Helaan putus asa terdengar di telinga gadis itu, sudah 5 tahun lamanya kisah itu masih teringat. Kisah cintanya dengan lelaki impiannya, setelah 5 tahun lamanya ia belum pernah bertemu lagi dengan Dimas seakan-akan dia telah hilang di telan bumi. Kini dia menertawakan dirinya sendiri, dia sadar dirinya yang dulu bukan lah dirinya yang sekarang. Dia bukanlah gadis lemah, kini banyak orang yang sudah mengenal dia.

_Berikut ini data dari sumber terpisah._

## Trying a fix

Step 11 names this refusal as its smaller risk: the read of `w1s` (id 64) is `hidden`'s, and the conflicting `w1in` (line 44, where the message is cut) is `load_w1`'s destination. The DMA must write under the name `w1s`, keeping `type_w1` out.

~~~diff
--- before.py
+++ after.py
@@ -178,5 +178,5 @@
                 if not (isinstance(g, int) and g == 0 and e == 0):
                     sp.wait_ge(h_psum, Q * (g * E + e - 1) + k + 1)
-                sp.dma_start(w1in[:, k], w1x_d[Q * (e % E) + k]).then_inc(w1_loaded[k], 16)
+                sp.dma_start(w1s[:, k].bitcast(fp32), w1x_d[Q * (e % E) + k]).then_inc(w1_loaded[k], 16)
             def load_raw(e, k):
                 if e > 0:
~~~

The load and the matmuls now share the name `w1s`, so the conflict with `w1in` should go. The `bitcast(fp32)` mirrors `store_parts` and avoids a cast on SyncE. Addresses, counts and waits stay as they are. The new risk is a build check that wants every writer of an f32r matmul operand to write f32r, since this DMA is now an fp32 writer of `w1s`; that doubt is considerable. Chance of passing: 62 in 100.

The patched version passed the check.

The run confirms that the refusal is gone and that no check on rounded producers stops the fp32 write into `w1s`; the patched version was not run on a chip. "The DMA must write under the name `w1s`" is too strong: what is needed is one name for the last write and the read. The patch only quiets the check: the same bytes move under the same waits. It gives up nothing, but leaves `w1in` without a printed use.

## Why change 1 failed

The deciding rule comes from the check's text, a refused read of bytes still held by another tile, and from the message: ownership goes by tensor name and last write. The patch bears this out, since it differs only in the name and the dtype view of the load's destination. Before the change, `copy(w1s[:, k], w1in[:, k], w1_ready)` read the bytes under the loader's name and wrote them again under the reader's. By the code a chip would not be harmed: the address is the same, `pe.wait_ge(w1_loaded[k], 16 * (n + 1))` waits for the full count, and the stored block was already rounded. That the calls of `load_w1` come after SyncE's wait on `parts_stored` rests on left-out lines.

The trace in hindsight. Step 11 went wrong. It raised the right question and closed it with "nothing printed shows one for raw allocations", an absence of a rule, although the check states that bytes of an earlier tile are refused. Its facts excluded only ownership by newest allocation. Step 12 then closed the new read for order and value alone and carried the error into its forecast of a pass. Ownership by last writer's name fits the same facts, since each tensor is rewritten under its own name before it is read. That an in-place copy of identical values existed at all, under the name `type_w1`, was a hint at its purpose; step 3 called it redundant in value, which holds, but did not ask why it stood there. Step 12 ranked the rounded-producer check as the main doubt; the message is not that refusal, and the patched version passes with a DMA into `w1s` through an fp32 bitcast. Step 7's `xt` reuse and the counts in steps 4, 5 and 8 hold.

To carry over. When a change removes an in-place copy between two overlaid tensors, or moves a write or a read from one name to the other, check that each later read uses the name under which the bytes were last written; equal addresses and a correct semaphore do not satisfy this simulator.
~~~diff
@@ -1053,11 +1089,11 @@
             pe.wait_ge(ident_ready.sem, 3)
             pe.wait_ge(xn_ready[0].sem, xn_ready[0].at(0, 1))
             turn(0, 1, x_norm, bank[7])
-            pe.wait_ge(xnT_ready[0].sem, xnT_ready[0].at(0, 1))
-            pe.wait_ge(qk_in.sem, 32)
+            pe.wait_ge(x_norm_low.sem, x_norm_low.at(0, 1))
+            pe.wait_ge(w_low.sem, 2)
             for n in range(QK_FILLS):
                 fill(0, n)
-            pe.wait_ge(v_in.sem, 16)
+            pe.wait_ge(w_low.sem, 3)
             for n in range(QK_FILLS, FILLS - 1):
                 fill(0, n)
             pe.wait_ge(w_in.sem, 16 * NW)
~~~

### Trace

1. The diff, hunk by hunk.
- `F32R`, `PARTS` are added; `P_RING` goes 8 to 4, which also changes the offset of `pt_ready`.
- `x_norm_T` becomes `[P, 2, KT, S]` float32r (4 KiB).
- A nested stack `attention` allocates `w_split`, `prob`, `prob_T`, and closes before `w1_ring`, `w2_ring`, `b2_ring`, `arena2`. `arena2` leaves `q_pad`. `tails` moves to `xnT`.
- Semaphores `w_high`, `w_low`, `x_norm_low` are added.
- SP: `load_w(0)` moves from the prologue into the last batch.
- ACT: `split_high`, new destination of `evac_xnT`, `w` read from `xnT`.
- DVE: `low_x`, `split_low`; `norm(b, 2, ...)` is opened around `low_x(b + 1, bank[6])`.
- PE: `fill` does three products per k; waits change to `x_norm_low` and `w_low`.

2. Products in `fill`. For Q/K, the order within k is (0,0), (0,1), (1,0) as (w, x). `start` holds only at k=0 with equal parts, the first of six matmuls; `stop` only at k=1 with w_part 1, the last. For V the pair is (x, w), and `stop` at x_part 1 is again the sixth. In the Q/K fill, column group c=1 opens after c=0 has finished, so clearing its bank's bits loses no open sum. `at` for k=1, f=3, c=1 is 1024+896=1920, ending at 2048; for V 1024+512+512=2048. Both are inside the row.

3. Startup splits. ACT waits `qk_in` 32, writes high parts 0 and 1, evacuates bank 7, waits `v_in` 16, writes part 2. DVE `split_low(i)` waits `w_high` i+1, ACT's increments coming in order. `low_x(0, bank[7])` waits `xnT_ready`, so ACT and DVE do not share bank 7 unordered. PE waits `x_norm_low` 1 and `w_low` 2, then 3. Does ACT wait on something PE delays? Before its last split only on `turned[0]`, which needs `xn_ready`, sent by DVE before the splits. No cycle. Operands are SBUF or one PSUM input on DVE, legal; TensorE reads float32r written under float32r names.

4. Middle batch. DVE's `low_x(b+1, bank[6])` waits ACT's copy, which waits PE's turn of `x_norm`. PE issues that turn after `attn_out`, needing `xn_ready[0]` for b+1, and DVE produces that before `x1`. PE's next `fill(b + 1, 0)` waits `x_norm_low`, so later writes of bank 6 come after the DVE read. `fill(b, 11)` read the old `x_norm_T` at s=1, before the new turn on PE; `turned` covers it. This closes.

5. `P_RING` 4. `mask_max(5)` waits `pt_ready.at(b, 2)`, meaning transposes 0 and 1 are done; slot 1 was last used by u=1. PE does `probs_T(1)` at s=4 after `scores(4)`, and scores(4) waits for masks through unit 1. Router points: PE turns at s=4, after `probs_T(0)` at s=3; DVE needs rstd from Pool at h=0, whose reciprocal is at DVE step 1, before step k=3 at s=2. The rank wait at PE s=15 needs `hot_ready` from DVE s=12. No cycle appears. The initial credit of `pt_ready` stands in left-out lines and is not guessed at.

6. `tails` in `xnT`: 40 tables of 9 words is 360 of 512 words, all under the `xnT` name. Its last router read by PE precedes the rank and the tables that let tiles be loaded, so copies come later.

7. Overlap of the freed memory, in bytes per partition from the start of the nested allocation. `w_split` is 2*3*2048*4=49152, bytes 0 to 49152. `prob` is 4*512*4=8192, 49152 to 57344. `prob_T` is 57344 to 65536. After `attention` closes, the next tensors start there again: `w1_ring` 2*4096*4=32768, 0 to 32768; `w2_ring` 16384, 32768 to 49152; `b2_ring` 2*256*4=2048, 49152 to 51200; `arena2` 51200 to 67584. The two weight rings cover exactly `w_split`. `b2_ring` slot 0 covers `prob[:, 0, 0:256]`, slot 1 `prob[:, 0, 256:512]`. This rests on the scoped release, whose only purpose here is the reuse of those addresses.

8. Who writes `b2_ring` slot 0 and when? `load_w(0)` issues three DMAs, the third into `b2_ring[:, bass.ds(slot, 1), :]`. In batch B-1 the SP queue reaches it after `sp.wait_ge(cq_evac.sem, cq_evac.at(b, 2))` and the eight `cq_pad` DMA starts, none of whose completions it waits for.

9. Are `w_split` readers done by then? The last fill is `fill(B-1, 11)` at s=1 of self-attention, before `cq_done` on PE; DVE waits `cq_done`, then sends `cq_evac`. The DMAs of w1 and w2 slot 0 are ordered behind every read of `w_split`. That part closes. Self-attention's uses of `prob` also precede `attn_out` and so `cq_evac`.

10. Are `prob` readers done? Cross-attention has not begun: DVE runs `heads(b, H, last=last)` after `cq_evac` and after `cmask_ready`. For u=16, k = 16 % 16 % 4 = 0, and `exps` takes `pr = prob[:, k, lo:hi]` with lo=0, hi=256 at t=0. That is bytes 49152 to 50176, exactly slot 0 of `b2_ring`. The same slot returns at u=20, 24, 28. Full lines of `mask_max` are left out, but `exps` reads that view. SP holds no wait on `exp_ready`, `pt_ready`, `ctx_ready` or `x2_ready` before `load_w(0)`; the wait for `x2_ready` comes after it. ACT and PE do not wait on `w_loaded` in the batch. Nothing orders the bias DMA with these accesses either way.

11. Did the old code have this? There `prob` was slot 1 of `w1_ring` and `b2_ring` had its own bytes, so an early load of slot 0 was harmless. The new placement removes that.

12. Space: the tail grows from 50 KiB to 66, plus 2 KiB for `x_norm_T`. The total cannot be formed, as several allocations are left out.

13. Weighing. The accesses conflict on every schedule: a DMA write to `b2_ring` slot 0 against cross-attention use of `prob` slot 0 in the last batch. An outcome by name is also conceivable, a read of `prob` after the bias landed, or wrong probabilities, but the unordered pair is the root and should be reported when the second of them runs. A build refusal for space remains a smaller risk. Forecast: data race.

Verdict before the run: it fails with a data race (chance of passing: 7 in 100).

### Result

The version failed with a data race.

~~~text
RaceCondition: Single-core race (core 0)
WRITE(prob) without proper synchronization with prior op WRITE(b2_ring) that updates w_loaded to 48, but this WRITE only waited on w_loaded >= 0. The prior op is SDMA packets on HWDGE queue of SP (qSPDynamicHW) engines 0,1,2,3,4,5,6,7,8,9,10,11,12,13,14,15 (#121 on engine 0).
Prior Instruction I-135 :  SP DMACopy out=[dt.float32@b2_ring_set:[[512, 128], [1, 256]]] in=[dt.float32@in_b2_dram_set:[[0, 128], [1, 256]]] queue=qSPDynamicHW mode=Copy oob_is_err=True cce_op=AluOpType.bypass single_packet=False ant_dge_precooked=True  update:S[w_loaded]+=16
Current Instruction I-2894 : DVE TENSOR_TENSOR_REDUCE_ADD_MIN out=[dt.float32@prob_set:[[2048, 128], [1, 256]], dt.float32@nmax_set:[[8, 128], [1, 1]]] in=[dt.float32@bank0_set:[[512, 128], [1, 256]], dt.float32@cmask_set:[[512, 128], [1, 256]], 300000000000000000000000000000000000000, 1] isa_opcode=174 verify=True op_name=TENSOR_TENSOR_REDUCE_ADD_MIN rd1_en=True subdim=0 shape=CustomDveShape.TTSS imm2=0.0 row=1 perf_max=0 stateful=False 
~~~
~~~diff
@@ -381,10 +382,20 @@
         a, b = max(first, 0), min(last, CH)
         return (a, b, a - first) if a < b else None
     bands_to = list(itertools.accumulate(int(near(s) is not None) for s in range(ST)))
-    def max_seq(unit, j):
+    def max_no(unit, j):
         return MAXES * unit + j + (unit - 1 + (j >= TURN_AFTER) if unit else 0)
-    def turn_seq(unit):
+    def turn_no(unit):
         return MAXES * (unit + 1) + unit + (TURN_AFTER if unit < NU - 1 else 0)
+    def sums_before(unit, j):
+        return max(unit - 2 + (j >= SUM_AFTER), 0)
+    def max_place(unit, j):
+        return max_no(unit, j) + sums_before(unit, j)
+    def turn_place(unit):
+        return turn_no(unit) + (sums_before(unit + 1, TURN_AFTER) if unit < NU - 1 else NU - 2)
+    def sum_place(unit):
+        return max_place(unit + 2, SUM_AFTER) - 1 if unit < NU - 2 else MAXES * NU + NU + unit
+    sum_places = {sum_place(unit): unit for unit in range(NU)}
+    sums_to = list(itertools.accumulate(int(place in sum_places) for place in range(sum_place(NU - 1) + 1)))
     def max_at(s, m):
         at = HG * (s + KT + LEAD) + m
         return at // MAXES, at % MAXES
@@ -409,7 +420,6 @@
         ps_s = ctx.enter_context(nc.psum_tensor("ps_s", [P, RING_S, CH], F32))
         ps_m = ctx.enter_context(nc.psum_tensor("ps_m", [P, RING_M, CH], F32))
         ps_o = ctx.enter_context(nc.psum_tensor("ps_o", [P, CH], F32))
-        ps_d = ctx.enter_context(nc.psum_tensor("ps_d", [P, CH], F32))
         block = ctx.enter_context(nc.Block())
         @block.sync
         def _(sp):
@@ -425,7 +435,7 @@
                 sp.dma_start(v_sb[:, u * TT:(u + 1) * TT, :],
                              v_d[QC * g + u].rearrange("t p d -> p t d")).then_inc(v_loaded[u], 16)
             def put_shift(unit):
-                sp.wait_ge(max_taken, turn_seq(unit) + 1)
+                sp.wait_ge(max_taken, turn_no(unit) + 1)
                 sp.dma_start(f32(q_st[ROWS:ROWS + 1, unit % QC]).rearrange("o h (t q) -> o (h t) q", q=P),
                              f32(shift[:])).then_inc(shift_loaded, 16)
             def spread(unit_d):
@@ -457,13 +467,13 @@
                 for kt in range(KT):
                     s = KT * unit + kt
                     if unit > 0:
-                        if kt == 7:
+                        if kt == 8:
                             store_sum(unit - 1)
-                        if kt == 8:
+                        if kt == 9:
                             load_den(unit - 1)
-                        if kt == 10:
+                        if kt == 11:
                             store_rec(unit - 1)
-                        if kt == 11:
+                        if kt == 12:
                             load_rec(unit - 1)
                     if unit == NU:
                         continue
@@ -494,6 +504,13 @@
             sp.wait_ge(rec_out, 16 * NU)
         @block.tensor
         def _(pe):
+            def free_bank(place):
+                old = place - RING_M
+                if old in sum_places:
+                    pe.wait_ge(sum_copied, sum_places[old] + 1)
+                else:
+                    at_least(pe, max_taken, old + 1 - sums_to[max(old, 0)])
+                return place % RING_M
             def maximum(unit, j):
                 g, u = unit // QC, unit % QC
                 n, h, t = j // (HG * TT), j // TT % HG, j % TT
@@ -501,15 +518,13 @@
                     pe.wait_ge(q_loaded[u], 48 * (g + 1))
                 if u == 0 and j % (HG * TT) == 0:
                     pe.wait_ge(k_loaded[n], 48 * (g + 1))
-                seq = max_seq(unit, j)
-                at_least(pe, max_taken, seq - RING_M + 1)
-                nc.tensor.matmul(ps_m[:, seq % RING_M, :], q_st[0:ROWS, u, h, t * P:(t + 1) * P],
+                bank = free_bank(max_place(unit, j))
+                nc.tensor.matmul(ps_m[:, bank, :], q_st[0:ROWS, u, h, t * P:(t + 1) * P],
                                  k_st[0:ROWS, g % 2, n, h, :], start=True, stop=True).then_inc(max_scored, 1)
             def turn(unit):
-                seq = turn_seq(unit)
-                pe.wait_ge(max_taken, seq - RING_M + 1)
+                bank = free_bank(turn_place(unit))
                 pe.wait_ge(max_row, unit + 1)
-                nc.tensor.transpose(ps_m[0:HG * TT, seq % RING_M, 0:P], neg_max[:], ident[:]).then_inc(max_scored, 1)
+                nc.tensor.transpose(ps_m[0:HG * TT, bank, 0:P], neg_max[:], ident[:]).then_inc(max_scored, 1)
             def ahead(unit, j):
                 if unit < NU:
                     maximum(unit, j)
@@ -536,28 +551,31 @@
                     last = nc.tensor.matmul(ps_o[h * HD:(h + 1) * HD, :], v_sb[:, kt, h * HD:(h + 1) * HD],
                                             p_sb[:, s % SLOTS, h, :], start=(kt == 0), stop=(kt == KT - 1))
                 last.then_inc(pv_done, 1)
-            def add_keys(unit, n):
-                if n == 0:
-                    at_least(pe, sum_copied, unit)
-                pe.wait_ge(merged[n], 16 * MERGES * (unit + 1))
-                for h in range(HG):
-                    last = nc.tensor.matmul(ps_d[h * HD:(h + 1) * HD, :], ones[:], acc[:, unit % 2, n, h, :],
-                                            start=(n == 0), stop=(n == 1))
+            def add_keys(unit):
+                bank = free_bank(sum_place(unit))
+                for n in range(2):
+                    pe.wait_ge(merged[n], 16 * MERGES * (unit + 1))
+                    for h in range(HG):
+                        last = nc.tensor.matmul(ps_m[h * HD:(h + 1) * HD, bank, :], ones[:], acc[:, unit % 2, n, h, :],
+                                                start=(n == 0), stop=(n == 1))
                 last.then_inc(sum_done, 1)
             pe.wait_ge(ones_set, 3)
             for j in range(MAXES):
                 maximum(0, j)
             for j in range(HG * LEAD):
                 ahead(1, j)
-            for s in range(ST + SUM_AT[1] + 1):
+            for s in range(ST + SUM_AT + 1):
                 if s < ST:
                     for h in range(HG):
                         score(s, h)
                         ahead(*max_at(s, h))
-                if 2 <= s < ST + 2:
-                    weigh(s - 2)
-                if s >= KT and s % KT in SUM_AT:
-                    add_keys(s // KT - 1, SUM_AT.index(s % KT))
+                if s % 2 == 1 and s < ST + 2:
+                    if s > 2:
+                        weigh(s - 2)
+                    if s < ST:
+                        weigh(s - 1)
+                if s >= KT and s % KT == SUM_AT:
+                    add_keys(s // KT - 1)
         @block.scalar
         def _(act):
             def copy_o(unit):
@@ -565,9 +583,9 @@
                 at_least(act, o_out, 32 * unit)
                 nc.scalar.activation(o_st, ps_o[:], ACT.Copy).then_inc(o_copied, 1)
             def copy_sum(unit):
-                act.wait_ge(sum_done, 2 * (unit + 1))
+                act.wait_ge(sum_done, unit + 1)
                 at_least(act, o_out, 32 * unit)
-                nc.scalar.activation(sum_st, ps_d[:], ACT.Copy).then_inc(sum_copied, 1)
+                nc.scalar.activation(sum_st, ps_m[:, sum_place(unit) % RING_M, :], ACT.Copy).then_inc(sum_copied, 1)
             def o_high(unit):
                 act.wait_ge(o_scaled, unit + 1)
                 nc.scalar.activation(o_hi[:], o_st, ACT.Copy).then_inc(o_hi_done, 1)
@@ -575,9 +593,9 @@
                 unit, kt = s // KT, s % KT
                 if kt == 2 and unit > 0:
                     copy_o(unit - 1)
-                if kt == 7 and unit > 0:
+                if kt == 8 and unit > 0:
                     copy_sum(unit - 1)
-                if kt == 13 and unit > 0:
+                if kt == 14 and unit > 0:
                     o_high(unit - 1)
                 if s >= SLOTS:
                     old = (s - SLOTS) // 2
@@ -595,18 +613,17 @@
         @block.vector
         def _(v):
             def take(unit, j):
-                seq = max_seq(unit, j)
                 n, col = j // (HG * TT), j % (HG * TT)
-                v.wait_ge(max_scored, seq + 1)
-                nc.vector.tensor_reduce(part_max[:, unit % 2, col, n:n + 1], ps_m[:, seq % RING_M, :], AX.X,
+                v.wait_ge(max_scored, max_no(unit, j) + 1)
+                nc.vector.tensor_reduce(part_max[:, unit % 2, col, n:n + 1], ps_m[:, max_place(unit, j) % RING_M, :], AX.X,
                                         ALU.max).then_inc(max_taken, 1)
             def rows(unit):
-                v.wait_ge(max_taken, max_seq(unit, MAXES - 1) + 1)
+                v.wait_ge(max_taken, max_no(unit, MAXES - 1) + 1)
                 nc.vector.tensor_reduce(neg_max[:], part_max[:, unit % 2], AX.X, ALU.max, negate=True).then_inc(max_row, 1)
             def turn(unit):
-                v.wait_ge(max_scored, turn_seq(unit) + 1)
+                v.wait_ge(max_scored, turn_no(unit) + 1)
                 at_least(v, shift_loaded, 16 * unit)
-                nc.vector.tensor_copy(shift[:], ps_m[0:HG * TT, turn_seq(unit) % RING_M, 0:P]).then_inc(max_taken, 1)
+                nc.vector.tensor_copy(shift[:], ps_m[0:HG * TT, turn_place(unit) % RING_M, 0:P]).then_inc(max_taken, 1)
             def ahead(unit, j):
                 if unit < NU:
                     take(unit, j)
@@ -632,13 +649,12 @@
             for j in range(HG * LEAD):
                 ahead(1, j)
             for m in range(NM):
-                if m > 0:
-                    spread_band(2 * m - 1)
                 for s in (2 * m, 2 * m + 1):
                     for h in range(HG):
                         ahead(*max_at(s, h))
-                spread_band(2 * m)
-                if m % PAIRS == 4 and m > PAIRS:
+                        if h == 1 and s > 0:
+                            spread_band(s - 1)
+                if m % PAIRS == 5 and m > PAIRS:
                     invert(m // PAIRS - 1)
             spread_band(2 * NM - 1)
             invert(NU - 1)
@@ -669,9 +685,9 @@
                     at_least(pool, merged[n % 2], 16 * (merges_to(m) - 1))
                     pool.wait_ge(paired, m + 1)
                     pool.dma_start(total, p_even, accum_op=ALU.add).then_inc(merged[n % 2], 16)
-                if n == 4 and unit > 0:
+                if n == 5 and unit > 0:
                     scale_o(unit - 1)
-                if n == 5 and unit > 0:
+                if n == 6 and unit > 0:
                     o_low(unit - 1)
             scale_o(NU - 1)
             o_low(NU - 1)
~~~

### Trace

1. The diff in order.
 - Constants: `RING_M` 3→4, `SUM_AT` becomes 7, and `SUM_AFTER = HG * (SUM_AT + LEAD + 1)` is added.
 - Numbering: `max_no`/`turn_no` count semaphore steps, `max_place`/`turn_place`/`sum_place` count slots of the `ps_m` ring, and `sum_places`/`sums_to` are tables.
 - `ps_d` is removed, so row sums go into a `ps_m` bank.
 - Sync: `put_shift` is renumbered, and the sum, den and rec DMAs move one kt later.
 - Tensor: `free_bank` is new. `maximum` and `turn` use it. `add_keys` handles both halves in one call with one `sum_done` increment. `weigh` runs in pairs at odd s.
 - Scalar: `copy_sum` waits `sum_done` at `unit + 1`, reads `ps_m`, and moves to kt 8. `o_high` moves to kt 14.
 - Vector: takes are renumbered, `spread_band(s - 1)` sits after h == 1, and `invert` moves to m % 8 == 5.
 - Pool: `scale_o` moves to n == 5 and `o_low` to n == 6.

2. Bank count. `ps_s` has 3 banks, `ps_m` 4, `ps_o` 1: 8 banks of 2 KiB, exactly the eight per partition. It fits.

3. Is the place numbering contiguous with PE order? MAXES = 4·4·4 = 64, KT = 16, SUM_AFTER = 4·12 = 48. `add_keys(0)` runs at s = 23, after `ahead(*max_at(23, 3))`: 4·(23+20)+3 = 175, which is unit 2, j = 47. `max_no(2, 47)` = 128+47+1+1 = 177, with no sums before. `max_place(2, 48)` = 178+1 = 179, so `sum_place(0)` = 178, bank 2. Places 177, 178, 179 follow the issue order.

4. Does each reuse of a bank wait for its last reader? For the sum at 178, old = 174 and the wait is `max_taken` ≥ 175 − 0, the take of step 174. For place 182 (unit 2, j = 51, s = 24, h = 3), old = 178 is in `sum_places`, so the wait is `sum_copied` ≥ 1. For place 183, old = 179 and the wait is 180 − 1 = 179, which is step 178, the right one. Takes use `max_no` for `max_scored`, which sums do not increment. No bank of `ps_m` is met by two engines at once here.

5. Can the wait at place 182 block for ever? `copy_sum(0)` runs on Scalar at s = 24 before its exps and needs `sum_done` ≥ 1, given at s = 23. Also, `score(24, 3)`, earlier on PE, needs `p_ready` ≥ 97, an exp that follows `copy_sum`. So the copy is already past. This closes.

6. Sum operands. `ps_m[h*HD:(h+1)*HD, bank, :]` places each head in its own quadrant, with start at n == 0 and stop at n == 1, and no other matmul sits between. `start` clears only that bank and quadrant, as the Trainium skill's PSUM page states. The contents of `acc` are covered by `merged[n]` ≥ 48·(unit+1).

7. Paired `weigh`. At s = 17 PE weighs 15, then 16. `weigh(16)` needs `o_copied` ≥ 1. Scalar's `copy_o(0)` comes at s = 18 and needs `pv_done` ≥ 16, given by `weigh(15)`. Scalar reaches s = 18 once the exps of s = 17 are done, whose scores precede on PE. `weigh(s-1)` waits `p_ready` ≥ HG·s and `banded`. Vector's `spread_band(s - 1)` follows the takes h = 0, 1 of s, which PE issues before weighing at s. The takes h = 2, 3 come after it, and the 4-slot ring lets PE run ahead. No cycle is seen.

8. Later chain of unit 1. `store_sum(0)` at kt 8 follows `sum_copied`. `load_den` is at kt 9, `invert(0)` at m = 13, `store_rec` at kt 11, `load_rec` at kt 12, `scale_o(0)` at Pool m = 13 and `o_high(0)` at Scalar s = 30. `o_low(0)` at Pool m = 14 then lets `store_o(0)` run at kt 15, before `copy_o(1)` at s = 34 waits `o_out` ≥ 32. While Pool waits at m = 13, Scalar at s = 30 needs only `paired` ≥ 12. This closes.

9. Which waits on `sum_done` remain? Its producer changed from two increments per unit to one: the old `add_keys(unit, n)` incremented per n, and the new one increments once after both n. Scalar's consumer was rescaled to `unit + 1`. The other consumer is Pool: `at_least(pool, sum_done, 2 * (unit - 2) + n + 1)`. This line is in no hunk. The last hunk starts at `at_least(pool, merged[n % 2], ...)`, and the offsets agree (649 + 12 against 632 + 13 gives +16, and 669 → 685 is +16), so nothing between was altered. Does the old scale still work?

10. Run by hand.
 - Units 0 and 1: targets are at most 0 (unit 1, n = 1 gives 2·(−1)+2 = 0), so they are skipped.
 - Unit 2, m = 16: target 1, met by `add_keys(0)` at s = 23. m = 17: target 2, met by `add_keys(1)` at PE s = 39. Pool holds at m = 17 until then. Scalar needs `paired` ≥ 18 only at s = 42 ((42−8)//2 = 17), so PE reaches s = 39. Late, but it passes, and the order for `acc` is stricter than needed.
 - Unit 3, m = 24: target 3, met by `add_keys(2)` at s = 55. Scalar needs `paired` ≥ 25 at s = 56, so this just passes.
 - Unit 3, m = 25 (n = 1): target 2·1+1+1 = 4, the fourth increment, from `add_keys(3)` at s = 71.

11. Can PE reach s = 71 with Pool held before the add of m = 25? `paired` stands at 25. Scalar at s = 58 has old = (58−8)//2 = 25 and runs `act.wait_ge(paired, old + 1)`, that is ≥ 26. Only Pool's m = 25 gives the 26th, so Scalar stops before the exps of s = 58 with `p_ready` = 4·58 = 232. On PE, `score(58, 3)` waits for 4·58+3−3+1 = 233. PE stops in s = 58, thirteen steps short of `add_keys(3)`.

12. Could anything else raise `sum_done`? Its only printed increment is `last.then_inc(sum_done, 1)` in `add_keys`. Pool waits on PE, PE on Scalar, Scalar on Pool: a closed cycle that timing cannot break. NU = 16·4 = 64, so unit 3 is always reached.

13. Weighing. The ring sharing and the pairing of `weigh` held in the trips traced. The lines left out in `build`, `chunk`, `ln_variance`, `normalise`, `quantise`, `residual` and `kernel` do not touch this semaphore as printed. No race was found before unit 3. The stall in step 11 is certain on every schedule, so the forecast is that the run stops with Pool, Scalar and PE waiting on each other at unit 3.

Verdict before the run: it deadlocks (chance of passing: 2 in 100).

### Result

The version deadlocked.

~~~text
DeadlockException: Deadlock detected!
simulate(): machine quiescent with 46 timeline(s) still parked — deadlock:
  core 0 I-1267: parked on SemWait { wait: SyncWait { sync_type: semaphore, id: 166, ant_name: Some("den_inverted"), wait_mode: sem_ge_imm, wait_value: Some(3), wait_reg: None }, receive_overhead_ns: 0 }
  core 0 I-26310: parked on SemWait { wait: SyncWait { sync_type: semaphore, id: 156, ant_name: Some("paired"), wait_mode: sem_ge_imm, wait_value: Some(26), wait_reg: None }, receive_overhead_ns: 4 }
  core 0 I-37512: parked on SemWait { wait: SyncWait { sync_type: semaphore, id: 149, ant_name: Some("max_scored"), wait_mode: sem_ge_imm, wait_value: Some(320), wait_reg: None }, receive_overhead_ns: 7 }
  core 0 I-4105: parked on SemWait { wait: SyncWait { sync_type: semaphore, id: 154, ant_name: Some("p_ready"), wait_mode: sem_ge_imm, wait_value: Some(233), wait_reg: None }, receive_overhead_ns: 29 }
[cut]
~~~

Setelah kejadian itu, dia belajar bahwasannya jika dia ingin di pandang oleh orang lain maka dia harus mempunyai sesuatu yang harus di banggakan. Kini dia sudah menjadi penulis terkenal seperti yang ia inginkan, dan mempunyai 5 cabang cafe yang tersebar di daerah jakarta dan solo. Tapi, masih ada yang kosong dalam hidupnya. Reina belum menemukan cinta lagi, mungkin dia sudah mempunyai apa yang ia inginkan, hanya saja dia belum menemukan cinta yang sesungguhnya.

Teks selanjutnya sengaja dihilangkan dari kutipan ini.